E – Doenças associadas ao esforço físico dos superatletas: insuficiência renal aguda, por causa pré-renal devido à desidratação e também por eventual liberação de mioglobinas por micro-lesão muscular disseminada, esta como uma causa no parênquima renal. A mioglobina, proteínas das fibras musculares, é altamente tóxica para os rins e pode ser muito grave uma insuficiência renal com mioglobinúria. Pode levar a falência renal, necessitando de diálise renal e podendo mesmo ser necessário transplante renal. Gastrite aguda e úlceras gastro-duodenais hemorrágicas podem ser desencadeadas por exercício fatigante. Baixa imunidade, favorecendo infecções oportunistas como viroses, doenças por fungos e mesmo por bactérias bastante resistentes. Anemia também é comum.
O que motiva os superatletas?
São pessoas comuns e que nunca foram esportistas profissionais. Quando começam a participar de provas cada vez mais longas, eles se transformam em “mini-celebridades”. Tornam-se heróis para si próprios e para suas famílias. Seus filhos os estimulam e, na escola, contam que o pai correu 140 km. As esposas por verem os maridos longe do sedentarismo e das farras, apóiam os cônjuges nos treinamentos e provas. No escritório, viram super-homens, Clarks Kents que usam o trabalho para manter o esporte. Os superatletas, que passaram quase a vida toda na obscuridade, de repente, se tornam reconhecidos e recebem elogios e apoio. Para ganhar cada vez mais notoriedade, sempre querem fazer provas cada vez mais longas. Maratona no Pólo Sul, 300 km no Saara, atravessar o Canal da Mancha, atravessar os Estados Unidos em uma bicicleta. A obsessão não tem fim.
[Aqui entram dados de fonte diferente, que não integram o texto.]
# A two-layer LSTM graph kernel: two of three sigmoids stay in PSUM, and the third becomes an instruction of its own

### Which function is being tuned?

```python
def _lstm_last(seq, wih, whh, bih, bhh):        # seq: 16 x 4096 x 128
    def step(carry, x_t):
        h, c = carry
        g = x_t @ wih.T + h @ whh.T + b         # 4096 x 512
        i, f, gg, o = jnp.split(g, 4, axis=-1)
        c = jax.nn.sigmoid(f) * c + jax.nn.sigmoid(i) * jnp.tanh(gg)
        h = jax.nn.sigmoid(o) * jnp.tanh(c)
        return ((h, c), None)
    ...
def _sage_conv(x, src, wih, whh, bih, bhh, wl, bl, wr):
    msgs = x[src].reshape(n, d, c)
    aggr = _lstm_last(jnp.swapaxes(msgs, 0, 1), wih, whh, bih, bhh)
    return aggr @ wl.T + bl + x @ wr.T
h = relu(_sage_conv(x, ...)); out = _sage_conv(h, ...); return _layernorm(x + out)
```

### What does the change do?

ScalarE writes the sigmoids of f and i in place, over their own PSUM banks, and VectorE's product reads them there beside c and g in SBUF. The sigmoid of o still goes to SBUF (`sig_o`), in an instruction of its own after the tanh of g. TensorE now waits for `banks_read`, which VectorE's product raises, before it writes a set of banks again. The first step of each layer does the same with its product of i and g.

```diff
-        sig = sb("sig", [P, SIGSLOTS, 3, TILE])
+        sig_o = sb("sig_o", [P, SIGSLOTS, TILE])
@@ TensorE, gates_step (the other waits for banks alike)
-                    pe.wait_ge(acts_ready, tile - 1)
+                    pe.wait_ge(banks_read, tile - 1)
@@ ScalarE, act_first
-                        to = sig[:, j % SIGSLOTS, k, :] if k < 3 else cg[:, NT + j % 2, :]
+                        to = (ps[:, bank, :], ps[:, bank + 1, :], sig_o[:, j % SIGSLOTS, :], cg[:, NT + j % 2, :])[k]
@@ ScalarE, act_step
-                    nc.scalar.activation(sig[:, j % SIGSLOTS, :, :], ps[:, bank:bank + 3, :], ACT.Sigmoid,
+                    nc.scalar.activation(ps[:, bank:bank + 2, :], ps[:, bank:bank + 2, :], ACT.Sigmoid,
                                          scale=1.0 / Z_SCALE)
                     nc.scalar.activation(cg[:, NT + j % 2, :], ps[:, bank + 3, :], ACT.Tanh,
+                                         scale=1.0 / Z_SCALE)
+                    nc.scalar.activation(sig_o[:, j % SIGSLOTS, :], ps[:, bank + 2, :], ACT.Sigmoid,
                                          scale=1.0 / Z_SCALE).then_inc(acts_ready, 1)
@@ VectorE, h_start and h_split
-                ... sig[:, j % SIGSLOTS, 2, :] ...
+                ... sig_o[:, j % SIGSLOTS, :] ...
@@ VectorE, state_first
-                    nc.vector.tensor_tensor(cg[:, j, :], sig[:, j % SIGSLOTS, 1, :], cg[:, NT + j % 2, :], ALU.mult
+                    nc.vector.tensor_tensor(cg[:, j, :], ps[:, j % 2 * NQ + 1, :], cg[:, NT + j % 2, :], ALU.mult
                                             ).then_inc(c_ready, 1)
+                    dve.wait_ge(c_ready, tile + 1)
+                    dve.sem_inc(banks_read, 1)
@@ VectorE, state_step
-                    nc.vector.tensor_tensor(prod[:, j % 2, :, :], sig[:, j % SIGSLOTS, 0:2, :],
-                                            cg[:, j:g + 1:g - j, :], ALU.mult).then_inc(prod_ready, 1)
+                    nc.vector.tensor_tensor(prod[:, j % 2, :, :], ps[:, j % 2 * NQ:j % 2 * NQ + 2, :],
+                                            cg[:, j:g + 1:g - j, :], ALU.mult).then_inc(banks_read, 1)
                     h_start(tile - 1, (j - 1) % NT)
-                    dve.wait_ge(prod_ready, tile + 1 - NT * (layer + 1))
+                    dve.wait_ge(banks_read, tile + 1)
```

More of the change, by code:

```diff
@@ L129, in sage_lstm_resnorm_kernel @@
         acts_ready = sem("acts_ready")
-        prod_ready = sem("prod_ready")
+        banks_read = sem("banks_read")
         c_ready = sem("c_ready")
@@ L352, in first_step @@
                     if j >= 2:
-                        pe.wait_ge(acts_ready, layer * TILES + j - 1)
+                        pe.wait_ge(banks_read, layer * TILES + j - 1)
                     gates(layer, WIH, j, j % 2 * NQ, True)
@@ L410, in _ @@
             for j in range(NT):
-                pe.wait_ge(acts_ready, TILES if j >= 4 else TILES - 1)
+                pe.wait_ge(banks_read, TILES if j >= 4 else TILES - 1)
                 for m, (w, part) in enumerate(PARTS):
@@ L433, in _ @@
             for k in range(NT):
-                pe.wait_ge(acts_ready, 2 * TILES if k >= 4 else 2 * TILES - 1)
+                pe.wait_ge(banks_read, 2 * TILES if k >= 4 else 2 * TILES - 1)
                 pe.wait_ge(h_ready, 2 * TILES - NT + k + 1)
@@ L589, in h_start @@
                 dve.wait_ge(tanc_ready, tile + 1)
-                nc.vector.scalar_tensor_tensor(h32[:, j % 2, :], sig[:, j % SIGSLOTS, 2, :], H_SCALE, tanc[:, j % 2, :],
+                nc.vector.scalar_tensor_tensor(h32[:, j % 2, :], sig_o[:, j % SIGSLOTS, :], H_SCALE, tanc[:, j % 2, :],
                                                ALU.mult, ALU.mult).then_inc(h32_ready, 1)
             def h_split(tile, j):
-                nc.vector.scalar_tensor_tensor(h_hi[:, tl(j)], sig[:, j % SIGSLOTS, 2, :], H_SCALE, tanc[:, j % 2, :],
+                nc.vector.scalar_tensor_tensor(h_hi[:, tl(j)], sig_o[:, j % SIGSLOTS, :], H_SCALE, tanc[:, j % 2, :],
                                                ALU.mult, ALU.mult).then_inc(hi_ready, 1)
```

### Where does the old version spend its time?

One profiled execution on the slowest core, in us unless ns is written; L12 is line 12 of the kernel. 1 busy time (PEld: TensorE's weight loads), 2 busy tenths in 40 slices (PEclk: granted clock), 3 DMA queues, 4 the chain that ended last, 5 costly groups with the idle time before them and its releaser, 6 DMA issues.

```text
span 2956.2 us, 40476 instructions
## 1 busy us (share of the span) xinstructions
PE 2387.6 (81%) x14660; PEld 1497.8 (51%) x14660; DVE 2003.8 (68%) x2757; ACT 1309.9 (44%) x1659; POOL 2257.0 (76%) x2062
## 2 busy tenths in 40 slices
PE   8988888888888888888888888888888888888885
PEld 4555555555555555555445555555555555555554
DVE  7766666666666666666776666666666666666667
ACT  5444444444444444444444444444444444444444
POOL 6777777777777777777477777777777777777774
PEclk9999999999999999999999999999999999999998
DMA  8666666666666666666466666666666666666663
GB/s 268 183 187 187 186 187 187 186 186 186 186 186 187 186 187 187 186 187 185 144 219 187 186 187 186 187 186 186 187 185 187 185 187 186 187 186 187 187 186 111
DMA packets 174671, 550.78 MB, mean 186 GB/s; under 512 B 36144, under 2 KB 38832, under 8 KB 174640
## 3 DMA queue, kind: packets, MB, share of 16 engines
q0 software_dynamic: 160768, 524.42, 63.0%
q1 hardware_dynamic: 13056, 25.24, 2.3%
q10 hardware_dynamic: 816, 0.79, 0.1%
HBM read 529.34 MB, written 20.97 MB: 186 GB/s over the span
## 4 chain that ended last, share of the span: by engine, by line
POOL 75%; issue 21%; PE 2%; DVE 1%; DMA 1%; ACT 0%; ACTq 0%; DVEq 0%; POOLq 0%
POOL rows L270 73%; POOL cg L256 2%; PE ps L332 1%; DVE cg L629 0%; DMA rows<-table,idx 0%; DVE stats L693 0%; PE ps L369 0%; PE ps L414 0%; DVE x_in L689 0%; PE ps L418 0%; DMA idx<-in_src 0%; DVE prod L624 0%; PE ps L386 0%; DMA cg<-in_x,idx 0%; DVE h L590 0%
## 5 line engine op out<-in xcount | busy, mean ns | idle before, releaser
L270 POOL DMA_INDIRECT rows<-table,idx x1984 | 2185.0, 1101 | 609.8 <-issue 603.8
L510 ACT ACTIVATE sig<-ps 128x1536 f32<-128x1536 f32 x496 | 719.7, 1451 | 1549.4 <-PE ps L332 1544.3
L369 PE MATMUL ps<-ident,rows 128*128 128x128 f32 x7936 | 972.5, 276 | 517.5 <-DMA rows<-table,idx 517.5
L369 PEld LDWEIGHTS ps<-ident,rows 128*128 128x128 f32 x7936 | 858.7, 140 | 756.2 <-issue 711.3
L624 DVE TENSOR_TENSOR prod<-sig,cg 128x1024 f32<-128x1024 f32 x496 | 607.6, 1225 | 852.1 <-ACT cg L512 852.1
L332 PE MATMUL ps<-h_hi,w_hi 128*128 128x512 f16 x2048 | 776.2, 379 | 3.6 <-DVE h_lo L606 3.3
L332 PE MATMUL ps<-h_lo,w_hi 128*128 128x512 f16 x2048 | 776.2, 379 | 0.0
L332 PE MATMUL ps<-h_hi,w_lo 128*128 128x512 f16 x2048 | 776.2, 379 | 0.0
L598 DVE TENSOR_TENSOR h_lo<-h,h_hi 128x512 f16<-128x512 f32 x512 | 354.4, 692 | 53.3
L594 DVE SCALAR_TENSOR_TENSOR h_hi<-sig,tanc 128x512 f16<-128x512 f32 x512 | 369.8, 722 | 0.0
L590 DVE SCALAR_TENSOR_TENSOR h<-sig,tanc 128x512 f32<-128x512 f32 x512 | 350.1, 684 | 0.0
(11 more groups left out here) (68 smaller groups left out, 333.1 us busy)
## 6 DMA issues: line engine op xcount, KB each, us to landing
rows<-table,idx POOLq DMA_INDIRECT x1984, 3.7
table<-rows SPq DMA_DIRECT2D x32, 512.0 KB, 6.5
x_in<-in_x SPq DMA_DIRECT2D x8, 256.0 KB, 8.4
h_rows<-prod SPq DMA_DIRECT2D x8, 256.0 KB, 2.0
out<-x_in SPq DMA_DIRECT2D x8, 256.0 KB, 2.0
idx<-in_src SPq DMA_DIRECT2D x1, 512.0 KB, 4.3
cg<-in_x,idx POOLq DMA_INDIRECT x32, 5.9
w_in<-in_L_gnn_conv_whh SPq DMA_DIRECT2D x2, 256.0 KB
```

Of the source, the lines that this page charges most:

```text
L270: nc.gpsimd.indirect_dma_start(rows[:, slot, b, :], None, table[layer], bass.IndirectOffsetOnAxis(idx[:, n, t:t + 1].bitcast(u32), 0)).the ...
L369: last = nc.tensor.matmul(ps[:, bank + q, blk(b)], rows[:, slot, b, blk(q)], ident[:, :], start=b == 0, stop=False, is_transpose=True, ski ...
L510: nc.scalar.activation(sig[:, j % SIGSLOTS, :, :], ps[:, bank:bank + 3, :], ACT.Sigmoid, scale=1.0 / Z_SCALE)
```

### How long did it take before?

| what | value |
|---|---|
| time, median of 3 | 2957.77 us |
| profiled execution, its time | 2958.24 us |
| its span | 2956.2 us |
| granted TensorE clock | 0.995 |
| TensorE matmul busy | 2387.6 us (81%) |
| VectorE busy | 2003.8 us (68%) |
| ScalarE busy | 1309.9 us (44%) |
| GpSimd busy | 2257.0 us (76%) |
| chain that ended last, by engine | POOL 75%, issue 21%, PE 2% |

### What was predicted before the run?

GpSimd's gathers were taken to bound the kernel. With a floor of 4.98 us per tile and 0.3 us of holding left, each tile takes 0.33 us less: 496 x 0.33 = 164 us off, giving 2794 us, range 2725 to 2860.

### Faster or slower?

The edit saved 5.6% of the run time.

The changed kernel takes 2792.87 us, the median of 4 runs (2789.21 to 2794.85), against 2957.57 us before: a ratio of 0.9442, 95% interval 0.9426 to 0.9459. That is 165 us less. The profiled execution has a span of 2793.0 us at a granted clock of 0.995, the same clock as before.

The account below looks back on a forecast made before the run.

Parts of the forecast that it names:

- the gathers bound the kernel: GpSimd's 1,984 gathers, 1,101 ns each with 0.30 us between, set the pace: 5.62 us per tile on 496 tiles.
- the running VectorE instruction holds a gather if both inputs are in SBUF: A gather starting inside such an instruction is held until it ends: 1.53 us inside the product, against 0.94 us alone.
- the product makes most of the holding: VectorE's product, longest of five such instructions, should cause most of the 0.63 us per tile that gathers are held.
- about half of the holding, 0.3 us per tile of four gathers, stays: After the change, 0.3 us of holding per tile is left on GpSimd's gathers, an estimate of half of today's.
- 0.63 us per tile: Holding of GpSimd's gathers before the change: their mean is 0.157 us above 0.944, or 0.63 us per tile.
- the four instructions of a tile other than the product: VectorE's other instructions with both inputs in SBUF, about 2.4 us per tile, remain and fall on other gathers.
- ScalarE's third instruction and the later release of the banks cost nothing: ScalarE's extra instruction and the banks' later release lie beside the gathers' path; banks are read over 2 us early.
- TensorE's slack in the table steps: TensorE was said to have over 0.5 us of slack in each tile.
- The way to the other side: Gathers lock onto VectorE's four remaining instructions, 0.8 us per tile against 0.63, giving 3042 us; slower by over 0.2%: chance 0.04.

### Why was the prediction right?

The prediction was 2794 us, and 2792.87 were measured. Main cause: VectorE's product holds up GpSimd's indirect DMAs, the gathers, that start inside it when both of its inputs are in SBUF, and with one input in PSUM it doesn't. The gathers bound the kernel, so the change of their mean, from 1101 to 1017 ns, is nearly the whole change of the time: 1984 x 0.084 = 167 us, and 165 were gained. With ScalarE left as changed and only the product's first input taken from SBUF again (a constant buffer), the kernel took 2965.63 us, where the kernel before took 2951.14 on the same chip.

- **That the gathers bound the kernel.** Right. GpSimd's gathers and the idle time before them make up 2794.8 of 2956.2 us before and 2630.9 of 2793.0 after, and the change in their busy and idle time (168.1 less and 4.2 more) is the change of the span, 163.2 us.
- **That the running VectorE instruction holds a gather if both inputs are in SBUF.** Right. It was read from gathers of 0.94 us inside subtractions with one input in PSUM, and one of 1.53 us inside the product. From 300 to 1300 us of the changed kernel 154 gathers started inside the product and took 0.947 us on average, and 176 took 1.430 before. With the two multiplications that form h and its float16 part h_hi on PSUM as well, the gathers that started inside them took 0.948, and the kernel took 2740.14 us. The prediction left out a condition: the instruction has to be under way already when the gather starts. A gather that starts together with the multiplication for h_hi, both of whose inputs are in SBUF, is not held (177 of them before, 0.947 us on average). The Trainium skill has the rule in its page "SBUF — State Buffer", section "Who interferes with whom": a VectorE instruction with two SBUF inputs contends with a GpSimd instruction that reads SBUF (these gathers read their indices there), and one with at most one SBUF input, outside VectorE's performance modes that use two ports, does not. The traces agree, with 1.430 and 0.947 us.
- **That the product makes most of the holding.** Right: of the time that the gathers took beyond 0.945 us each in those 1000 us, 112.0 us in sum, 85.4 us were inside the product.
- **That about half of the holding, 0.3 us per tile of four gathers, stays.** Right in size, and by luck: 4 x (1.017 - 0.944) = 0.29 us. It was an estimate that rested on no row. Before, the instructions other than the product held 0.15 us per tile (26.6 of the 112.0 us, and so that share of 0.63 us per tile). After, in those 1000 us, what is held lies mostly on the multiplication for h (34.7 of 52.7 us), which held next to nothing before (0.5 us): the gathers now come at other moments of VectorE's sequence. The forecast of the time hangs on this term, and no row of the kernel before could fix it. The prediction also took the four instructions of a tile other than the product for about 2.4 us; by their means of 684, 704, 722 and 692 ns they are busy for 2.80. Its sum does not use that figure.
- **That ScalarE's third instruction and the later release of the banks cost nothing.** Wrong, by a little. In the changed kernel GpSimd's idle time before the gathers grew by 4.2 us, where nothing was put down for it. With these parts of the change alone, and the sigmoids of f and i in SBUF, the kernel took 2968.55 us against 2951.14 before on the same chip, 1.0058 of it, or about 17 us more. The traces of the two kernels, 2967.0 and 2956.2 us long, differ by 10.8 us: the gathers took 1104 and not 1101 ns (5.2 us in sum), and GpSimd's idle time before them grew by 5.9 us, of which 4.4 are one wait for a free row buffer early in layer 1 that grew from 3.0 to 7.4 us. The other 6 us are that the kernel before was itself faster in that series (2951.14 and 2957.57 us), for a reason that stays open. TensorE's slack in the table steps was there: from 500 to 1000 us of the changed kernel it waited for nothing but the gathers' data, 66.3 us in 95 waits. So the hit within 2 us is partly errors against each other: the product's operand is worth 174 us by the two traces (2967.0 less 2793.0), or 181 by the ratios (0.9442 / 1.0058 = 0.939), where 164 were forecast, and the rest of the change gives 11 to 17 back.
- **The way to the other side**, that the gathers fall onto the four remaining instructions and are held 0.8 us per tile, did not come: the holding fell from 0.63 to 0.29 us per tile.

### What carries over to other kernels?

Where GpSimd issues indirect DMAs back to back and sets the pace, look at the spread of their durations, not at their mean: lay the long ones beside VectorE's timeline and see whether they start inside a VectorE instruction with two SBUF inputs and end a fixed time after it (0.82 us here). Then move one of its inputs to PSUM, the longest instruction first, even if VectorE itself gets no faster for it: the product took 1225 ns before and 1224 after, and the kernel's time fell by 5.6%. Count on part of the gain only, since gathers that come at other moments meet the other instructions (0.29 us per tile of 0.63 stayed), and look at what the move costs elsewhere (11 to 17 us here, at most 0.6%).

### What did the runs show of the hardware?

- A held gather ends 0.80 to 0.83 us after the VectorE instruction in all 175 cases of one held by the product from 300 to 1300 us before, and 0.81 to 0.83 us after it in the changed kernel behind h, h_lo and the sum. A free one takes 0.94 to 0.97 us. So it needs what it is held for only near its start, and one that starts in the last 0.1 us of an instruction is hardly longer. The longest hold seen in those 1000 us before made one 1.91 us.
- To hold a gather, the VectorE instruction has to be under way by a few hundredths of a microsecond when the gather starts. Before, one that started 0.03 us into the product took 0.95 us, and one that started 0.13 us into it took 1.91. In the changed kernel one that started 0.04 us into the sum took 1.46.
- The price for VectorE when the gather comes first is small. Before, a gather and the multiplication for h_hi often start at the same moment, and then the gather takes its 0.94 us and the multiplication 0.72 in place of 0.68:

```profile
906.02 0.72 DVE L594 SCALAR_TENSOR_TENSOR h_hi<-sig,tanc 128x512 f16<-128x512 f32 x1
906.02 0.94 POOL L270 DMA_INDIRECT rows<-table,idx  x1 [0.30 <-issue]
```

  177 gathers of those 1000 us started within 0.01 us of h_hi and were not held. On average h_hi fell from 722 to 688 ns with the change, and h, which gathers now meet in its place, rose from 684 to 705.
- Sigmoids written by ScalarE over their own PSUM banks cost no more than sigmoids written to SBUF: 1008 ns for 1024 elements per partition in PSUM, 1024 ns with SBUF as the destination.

Se sentem onipotentes e sempre querem novos desafios ou participar de provas mais longas ou repetir as provas em tempos menores. No fundo, eles sabem que não são esportistas competitivos. Nem entre os masters, a nível regional ou nacional teriam chance de boa classificação. O seu principal objetivo é concluir as provas. Para um superatleta, desistir no meio da prova é a pior coisa que pode acontecer. Sentimento de derrota e falta de capacidade. Derrota para eles é parar ou desistir, melhor seria morrer correndo.
Como conseguem gastar enormes quantidades de calorias, podem comer muito. De 5.000 até 7.000 calorias por dia, sem engordar. Então, tornam-se glutões crônicos. Quando fazem uma pausa dos exercícios, não ficam à vontade, porque continuam a comer muito e assim acham que vão engordar e perder a forma física. Correm, nadam e pedalam muito, mas comem muito e sentem prazer por isso. Aqui, podemos dizer que são hedonistas.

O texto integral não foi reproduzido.